🫁

Pneumonia Overview and Pathophysiology

Sep 8, 2025

Overview

This lecture explains pneumonia, its causes, types, diagnostic features, and treatments, focusing on pathophysiology, microbial causes, and clinical classification.

Pneumonia Pathophysiology

  • Pneumonia is a lung infection causing inflammation and fluid in lung tissue, making breathing harder.
  • Air travels via trachea → bronchi → bronchioles → alveoli, where gas exchange occurs.
  • The immune system protects lungs with coughing, mucociliary escalator, and alveolar macrophages.
  • Pathogens overcoming these defenses colonize lung tissue, causing an inflammatory response with fluid and white blood cell influx.

Causes of Pneumonia

  • Most common causes are viruses (e.g., influenza), bacteria (e.g., Streptococcus pneumoniae, Haemophilus influenzae, Staphylococcus aureus), and less commonly fungi and mycobacteria.
  • Atypical pneumonia is caused by organisms like Mycoplasma pneumoniae and Chlamydophila pneumoniae, causing milder or vague symptoms.
  • Fungal causes include Coccidioidomycosis, Histoplasmosis, Blastomycosis (regional), Cryptococcus (widespread), and Pneumocystis jirovecii (immunocompromised).
  • Mycobacterium tuberculosis (TB) is an important slow-growing bacterial cause.

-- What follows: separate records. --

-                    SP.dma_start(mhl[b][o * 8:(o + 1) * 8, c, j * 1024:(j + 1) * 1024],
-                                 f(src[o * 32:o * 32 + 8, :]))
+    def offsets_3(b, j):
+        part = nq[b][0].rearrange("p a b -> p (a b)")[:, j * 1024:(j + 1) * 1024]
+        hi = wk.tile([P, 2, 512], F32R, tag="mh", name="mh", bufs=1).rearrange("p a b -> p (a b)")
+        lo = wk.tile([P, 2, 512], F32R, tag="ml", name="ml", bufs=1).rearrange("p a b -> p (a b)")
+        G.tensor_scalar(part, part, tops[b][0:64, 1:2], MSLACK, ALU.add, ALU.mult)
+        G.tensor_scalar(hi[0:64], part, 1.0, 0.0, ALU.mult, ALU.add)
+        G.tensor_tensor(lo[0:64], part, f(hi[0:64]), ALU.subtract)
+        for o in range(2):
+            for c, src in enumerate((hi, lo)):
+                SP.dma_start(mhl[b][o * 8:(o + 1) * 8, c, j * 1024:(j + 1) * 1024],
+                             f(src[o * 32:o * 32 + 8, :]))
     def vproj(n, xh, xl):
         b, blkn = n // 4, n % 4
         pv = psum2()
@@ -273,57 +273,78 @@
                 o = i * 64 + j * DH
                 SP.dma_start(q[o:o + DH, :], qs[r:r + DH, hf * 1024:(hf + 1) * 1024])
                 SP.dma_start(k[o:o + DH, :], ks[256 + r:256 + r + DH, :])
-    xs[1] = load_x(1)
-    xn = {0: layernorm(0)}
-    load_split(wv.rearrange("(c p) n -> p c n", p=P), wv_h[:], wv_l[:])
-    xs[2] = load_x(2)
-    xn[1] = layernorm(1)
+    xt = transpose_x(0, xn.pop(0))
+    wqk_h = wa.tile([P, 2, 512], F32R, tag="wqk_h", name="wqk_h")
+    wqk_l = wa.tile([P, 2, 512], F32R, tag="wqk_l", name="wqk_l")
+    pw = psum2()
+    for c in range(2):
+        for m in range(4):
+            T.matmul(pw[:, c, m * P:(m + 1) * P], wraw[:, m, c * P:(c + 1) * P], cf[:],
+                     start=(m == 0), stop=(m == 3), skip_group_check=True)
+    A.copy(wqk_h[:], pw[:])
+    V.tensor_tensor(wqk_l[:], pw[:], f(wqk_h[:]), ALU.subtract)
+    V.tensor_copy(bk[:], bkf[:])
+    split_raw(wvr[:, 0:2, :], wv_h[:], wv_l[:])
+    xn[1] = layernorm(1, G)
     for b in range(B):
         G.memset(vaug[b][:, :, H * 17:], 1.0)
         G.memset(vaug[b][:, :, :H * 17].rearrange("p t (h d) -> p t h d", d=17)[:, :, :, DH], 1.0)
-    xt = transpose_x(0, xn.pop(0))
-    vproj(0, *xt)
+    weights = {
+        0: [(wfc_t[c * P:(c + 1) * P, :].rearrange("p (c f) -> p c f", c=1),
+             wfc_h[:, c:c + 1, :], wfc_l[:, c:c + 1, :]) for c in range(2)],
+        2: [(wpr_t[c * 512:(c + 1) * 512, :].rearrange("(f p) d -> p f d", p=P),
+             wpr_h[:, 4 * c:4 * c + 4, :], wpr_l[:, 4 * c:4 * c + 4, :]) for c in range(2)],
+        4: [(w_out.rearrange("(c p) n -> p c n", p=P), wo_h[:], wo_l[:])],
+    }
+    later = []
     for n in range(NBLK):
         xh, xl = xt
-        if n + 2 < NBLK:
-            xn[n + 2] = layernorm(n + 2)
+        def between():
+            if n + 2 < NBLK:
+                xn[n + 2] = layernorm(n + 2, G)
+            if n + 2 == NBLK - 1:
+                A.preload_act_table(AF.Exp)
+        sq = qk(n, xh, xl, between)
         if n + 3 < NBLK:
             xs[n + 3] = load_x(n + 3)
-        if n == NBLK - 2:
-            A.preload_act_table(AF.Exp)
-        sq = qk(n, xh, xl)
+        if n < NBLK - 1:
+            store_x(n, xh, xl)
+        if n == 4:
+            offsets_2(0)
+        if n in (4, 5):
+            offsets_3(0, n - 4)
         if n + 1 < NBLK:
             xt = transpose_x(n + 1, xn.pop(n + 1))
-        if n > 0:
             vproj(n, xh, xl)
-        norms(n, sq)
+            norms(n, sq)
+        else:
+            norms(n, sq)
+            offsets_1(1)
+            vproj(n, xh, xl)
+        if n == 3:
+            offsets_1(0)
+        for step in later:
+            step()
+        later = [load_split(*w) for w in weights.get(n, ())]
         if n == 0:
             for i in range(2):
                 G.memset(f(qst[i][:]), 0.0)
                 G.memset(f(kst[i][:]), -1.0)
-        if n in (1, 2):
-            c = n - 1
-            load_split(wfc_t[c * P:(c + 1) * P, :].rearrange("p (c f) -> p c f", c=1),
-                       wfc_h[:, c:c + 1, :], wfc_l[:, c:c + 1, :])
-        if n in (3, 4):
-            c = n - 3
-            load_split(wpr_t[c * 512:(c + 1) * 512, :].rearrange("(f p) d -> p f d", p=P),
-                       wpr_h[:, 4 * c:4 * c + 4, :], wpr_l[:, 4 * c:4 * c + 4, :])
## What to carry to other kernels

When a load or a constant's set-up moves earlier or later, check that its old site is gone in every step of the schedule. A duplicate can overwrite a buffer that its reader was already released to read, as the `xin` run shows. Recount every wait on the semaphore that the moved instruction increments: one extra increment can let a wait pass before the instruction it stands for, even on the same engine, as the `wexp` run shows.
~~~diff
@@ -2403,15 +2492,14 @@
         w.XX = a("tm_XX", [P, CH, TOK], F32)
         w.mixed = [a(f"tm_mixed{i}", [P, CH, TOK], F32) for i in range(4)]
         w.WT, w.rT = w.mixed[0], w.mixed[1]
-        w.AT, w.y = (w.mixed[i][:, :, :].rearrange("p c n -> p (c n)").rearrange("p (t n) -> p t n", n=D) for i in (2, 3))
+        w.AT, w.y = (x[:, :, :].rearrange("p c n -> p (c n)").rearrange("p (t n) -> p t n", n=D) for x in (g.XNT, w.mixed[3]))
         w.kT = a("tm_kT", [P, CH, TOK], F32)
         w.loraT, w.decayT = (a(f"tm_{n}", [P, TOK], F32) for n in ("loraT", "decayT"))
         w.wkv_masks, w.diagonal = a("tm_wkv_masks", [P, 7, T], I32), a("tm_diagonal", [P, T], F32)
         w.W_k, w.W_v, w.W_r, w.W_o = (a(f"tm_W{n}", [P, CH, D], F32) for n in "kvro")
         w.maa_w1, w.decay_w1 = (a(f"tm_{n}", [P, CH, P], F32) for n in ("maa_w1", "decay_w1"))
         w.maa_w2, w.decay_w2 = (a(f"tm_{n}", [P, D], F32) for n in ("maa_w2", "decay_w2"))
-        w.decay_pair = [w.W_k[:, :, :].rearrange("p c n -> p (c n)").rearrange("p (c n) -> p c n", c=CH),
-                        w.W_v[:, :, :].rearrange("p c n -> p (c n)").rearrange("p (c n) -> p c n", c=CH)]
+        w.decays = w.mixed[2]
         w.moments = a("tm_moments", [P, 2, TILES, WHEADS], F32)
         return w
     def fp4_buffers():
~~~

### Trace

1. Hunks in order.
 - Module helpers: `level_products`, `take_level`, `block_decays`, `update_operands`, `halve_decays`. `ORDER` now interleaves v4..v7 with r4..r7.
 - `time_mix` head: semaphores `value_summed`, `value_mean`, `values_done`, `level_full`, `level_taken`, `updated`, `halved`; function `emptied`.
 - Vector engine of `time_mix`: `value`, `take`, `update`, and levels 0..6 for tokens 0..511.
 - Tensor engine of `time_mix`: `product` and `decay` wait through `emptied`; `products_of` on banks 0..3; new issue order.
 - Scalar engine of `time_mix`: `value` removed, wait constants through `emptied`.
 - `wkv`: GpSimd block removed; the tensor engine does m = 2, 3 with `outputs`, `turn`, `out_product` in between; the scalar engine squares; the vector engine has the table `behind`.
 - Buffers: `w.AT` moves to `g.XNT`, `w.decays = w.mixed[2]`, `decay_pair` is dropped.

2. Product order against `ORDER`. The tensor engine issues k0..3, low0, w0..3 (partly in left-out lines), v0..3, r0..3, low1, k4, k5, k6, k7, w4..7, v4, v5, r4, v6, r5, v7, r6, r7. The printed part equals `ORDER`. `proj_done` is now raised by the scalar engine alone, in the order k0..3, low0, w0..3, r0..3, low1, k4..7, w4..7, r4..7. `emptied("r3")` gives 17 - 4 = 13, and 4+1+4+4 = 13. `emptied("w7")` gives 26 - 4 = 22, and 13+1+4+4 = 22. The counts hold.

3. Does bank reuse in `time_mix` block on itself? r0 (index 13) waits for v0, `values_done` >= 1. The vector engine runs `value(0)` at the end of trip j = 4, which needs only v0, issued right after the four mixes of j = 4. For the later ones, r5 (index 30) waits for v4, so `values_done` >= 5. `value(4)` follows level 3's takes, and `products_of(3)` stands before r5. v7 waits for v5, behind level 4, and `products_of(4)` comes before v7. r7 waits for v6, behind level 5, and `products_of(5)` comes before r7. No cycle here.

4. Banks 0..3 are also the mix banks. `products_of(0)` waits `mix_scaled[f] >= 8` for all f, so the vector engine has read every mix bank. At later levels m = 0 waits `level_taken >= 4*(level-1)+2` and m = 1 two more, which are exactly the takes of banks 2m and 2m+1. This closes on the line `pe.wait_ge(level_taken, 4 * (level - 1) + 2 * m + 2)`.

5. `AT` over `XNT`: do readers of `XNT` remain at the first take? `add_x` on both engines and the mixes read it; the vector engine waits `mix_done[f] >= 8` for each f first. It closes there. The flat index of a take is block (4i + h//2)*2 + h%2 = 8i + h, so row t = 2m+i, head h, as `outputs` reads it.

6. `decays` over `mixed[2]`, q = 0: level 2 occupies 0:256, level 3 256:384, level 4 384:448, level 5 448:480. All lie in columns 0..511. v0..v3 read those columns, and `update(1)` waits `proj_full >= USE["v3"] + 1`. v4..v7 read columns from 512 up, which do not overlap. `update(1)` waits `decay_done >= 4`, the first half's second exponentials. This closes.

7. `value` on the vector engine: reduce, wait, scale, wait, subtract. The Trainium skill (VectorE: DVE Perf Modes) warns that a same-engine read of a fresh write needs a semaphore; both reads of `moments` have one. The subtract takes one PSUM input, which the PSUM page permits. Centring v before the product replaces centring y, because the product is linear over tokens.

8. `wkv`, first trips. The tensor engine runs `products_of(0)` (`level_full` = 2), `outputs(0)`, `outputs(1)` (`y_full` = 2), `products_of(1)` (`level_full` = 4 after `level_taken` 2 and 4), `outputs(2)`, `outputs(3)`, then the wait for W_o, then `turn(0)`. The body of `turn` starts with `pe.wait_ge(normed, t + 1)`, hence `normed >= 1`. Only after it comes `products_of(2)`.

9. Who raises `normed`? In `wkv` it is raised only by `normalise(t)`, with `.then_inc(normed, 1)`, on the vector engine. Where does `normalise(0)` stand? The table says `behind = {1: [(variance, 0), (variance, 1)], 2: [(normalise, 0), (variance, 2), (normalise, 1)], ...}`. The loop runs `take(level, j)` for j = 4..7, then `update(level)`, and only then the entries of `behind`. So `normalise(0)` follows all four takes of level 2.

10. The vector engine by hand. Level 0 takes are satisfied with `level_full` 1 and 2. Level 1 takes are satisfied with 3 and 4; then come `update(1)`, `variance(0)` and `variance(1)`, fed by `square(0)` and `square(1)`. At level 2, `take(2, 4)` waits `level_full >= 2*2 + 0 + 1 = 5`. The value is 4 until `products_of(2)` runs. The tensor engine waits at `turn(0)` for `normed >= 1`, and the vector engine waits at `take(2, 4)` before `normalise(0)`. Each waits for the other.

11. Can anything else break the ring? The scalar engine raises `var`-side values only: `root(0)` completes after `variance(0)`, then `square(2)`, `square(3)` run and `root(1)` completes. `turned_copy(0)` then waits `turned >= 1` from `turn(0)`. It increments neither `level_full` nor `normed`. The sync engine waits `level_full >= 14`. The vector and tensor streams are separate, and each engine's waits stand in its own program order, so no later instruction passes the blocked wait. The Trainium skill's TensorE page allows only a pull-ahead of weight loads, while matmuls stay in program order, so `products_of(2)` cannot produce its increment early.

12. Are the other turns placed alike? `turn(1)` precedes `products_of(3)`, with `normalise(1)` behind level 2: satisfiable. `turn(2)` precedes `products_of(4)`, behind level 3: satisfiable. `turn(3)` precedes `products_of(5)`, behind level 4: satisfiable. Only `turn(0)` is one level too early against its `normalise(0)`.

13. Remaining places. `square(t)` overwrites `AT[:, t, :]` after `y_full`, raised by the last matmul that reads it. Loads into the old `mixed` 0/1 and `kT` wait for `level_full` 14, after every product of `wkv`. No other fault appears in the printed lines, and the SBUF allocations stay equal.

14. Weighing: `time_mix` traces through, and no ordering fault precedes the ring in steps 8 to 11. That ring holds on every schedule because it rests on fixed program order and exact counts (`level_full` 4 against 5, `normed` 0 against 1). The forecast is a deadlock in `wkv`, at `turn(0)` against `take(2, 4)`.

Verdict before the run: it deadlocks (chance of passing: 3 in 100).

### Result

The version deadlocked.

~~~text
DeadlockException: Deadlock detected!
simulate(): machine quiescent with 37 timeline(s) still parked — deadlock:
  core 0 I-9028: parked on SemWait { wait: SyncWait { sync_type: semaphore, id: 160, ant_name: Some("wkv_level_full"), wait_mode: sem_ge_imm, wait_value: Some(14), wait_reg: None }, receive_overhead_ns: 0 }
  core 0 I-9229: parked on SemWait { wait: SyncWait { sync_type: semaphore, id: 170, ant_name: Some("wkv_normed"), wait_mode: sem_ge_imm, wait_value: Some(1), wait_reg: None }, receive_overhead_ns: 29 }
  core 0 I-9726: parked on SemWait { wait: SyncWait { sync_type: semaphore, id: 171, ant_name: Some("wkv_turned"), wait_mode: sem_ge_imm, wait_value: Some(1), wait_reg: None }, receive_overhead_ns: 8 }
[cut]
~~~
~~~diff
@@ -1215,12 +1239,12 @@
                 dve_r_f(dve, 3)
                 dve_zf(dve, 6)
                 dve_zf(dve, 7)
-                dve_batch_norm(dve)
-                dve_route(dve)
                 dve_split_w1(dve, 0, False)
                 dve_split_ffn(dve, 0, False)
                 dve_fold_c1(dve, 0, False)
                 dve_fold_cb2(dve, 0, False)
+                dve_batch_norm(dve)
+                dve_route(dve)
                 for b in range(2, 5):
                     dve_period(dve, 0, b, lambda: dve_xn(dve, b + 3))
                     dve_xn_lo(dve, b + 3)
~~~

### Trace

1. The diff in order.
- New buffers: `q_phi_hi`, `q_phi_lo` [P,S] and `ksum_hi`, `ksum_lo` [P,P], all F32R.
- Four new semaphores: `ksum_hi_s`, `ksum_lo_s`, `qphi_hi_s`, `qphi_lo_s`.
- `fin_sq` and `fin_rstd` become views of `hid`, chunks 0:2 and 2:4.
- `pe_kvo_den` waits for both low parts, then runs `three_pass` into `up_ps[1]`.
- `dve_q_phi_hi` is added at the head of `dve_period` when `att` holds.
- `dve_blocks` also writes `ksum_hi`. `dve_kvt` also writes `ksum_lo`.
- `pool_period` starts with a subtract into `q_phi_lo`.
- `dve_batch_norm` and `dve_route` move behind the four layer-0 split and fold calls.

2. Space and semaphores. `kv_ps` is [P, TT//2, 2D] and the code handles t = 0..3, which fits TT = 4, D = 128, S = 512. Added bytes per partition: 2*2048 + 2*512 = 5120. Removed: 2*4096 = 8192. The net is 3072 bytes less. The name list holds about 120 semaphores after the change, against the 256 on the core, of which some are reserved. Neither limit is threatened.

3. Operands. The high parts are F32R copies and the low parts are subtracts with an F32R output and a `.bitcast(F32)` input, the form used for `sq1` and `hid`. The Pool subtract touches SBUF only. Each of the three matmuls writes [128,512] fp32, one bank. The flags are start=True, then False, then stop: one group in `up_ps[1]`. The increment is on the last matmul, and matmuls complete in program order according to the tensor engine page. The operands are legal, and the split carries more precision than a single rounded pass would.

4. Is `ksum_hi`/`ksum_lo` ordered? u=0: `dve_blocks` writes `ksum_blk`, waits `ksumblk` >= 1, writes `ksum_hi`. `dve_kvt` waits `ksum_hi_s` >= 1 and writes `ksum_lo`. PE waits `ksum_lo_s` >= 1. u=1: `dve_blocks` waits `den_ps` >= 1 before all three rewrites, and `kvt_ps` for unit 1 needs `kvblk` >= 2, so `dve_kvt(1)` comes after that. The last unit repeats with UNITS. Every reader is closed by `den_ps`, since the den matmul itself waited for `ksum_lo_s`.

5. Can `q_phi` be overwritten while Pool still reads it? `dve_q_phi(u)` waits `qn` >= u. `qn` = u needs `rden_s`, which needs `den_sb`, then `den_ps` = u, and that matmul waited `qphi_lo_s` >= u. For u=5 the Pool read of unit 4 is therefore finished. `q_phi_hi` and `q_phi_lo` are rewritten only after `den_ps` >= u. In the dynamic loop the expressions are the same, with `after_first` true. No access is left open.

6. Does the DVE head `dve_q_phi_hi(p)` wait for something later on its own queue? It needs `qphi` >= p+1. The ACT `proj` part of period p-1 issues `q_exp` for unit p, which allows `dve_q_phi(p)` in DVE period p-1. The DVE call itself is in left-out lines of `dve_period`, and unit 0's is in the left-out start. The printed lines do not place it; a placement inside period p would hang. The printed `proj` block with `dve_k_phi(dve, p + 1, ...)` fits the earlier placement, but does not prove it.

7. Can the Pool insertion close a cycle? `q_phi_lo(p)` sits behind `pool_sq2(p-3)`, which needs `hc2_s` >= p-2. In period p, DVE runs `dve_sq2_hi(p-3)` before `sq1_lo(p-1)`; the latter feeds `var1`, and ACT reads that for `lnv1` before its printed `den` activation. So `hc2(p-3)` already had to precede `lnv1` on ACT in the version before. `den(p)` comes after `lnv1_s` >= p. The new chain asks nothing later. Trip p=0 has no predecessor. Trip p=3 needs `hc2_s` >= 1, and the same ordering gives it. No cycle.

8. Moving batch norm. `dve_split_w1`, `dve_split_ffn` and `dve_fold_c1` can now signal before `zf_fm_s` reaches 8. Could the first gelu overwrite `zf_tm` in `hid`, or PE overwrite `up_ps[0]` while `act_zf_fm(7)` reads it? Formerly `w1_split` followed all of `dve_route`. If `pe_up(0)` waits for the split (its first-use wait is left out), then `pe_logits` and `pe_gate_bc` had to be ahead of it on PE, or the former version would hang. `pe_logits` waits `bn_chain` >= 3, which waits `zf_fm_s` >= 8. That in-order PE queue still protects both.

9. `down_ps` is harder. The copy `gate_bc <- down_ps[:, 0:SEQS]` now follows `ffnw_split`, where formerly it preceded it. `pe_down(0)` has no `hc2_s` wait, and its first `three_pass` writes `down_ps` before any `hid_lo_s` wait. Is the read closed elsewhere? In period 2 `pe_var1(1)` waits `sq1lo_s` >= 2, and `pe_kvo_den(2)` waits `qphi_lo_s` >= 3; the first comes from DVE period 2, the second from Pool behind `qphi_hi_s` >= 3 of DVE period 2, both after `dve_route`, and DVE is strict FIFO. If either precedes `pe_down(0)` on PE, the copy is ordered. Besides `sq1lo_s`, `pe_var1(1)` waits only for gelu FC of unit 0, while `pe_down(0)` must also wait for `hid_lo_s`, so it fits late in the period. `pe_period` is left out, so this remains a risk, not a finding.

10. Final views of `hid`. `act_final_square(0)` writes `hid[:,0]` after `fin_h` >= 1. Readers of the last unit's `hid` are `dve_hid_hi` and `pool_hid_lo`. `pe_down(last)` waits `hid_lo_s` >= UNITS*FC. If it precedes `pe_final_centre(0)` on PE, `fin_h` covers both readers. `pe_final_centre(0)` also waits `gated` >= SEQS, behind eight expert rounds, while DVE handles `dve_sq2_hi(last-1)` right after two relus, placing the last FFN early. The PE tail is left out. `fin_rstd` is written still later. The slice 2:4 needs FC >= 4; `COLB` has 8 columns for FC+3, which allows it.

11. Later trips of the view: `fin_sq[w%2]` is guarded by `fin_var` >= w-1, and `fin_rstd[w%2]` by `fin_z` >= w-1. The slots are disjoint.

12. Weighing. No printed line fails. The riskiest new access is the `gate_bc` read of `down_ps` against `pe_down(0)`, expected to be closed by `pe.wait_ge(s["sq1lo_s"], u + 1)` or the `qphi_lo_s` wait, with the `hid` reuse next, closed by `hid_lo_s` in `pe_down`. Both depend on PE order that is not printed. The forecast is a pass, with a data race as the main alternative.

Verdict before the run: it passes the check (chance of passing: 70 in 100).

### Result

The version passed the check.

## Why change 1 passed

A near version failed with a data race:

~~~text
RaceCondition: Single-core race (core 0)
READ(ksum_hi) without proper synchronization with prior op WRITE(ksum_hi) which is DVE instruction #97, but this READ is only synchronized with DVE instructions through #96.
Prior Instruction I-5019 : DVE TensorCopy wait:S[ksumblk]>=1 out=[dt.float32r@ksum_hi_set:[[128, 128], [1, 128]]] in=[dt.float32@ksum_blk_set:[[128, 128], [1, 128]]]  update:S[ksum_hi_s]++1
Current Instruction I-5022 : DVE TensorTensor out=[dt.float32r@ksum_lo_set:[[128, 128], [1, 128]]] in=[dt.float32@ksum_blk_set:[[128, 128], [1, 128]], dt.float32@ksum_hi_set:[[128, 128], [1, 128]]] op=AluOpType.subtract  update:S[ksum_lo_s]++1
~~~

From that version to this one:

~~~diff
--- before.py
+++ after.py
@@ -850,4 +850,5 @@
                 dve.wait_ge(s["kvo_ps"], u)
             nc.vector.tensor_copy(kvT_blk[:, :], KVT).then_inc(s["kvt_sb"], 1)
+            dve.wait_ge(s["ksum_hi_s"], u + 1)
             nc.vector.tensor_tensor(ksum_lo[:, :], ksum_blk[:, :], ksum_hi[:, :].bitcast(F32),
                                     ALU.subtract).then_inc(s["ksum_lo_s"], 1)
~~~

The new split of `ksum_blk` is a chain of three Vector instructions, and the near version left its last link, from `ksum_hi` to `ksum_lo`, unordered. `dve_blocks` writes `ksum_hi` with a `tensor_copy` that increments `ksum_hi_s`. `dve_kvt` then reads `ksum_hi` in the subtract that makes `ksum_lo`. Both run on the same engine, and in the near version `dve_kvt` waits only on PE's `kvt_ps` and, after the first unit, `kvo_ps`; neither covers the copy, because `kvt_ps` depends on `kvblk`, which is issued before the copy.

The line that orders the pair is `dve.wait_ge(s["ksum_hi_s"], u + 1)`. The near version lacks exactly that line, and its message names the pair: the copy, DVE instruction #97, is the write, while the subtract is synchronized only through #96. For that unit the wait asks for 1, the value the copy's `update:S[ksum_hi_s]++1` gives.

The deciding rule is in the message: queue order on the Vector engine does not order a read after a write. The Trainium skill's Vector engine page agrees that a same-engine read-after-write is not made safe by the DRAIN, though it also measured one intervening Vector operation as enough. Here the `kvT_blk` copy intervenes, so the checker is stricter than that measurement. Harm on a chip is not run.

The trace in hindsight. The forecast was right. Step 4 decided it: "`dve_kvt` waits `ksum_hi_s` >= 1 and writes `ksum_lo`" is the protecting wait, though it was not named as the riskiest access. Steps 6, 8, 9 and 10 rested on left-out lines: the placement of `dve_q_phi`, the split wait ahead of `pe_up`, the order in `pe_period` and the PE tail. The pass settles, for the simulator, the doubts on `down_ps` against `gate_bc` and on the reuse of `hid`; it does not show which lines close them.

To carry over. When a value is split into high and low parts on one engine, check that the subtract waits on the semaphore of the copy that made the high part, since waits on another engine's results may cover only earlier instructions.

Types of Pneumonia by Acquisition

  • Community-acquired pneumonia: contracted outside hospitals.
  • Hospital-acquired (nosocomial) pneumonia: develops during hospitalization; microbes are often antibiotic-resistant (e.g., MRSA).
  • Ventilator-associated pneumonia: a subset of hospital-acquired, linked to biofilm formation on endotracheal tubes.
  • Aspiration pneumonia: from inhaling food, drink, or gastric contents, often when cough/gag reflexes are impaired.

Types of Pneumonia by Location

  • Bronchopneumonia: infection spread throughout bronchioles and alveoli.
  • Atypical/interstitial pneumonia: infection mainly in interstitium around alveoli.
  • Lobar pneumonia: infection consolidates an entire lobe, commonly from Streptococcus pneumoniae.

Lobar Pneumonia Stages

  • Congestion (1-2 days): fluid fills alveoli and vessels.
  • Red hepatization (3-4 days): airspaces fill with exudate, red blood cells, neutrophils, and fibrin.
  • Gray hepatization (5-7 days): breakdown of red blood cells changes color; lungs remain firm.
  • Resolution (day 8+): exudate is cleared by enzymes, macrophages, or coughing.

Clinical Features and Diagnosis

  • Common symptoms: shortness of breath, chest pain, productive cough, fatigue, and fever.
  • Chest x-ray: bronchopneumonia shows patchy infiltrates, interstitial pneumonia shows reticular opacities, lobar pneumonia is localized.
  • Physical findings: dullness to percussion, increased tactile vocal fremitus, late inspiratory crackles, bronchial breath sounds, bronchophony, and egophony.

Treatment

  • Most cases treated with antibiotics for bacterial causes.
  • Symptomatic relief with cough suppressants and pain medication.

Key Terms & Definitions

  • Alveoli — tiny lung sacs enabling oxygen and carbon dioxide exchange with blood.
  • Mucociliary escalator — airway lining that traps and moves particles out of lungs.
  • Macrophages — immune cells in alveoli that ingest microbes.
  • Community-acquired pneumonia — infection acquired outside healthcare settings.
  • Nosocomial pneumonia — pneumonia developed during hospital stay.
  • MRSA — methicillin-resistant Staphylococcus aureus, an antibiotic-resistant bacteria.
  • Ventilator-associated pneumonia — pneumonia developing in patients on mechanical ventilation.
  • Aspiration pneumonia — pneumonia from inhaled foreign material.
  • Lobar pneumonia — infection consolidates an entire lung lobe.

Action Items / Next Steps

  • Review stages and types of pneumonia.
  • Familiarize with key causative microbes and diagnostic features.
  • Prepare for related exam questions on classification and pathophysiology.